- Dates: June/July
- Locations: Sawyer Point Park & Yeatman's Cove Cincinnati, Ohio, U.S.
- Years active: 2012–2019
- Founders: Bill Donabedian
- Attendance: 43,000 (2016)
- Capacity: 20,000 per day
- Organised by: Promowest Productions
- Website: bunburyfestival.com

= Bunbury Music Festival =

Annual music festival in Cincinnati, Ohio, U.S.

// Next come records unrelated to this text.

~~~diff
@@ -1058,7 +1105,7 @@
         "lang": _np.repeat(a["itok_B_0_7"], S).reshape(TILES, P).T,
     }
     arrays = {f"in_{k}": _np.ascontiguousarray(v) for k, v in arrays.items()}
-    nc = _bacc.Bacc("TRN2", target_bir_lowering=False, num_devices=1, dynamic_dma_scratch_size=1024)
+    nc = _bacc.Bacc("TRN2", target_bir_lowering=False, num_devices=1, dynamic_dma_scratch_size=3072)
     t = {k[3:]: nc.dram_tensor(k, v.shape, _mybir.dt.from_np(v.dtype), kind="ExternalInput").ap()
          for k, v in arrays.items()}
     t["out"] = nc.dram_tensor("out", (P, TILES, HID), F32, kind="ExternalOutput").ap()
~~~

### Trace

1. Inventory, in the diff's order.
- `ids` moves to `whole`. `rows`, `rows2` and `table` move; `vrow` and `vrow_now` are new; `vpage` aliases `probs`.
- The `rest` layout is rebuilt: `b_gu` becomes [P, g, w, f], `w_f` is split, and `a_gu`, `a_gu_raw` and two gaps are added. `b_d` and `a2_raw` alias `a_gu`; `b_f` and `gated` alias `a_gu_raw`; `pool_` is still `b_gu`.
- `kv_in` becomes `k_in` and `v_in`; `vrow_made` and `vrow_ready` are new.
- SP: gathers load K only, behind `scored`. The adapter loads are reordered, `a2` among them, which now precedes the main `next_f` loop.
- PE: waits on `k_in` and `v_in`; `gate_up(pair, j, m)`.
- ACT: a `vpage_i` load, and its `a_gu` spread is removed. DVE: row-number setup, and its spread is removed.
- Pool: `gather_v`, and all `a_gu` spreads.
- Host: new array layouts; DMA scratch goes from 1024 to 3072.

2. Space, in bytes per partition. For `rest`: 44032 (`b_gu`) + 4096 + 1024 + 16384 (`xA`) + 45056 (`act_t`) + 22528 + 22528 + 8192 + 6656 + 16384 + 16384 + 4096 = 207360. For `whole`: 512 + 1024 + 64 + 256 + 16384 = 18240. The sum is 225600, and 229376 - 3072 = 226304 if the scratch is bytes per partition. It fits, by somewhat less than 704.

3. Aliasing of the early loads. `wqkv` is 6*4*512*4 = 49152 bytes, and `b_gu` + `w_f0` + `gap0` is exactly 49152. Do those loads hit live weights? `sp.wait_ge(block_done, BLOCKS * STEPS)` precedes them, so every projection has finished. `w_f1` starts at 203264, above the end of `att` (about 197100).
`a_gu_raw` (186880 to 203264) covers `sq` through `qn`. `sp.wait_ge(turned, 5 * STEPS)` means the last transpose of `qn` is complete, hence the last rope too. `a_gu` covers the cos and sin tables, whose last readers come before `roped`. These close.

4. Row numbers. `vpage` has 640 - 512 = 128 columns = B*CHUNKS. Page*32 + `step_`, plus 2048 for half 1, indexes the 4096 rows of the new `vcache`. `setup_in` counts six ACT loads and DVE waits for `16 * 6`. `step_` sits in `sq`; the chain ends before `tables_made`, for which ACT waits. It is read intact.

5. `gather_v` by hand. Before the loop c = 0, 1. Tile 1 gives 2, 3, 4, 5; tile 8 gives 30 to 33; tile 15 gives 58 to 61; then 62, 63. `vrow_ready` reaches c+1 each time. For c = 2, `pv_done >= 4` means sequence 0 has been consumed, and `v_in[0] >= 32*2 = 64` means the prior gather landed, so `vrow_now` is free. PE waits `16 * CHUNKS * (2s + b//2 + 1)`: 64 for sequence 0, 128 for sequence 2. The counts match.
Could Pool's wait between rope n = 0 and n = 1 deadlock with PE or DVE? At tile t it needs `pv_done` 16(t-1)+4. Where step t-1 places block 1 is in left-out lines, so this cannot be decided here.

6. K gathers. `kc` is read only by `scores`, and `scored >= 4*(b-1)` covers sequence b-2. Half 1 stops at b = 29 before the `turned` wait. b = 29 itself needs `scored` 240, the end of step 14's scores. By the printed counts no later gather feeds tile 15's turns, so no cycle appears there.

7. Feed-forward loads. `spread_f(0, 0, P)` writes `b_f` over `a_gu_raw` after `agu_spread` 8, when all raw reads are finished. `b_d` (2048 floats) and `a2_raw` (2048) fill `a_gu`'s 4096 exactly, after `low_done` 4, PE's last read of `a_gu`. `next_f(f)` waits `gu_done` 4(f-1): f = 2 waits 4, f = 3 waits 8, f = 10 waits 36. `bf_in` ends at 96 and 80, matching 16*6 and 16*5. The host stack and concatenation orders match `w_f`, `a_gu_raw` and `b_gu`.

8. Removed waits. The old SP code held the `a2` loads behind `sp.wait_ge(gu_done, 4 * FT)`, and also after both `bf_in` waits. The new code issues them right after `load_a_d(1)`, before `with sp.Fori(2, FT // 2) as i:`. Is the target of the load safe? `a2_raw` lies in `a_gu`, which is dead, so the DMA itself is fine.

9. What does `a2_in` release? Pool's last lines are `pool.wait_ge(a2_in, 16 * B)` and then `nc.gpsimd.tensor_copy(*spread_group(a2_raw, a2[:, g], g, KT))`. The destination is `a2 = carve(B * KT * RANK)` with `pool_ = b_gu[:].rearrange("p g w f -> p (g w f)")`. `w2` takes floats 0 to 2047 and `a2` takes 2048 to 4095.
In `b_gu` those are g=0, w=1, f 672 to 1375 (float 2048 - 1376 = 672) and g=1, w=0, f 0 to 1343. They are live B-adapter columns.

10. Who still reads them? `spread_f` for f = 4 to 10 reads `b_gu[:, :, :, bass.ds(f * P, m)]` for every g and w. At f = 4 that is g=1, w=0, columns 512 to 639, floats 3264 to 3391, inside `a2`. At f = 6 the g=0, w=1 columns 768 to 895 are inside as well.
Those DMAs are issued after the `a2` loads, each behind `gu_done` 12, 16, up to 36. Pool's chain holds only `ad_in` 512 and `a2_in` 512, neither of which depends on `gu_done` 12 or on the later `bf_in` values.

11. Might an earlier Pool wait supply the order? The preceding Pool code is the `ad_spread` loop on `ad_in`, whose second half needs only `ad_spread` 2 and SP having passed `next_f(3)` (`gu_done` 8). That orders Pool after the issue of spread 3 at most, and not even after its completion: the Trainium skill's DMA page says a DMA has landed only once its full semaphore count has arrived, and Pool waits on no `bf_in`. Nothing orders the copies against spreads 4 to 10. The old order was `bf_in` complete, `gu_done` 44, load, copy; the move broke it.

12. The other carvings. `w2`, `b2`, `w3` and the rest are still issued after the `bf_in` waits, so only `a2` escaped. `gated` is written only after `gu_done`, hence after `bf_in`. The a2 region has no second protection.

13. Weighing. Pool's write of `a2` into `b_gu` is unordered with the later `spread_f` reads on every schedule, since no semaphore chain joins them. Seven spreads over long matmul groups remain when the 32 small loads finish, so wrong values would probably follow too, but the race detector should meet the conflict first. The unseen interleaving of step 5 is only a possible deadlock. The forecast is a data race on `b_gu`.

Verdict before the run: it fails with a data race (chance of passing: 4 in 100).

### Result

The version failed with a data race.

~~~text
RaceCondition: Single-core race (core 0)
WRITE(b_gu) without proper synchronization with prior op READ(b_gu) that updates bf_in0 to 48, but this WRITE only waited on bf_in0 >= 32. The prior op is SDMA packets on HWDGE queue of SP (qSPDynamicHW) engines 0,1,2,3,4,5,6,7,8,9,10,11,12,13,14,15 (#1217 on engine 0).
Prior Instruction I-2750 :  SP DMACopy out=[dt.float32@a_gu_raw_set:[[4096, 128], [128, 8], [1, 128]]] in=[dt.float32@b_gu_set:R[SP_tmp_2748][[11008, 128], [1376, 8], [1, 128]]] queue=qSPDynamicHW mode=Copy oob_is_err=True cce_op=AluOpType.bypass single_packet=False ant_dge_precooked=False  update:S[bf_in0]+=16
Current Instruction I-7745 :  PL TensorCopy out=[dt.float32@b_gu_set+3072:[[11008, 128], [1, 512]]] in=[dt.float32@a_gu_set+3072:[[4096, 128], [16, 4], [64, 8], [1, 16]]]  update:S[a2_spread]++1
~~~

The Bunbury Music Festival was a three-day music festival in Cincinnati, Ohio, United States, at Sawyer Point Park & Yeatman's Cove on the banks of the Ohio River. Each annual event typically featured over 100 acts performing on three to six separate stages through the park. The festival was founded by MidPoint Music Festival co-founder and former Fountain Square managing director Bill Donabedian. The festival's inaugural event took place July 13–15, 2012. In 2014, Bunbury was purchased by PromoWest Productions, an entertainment company operating out of Columbus, Ohio.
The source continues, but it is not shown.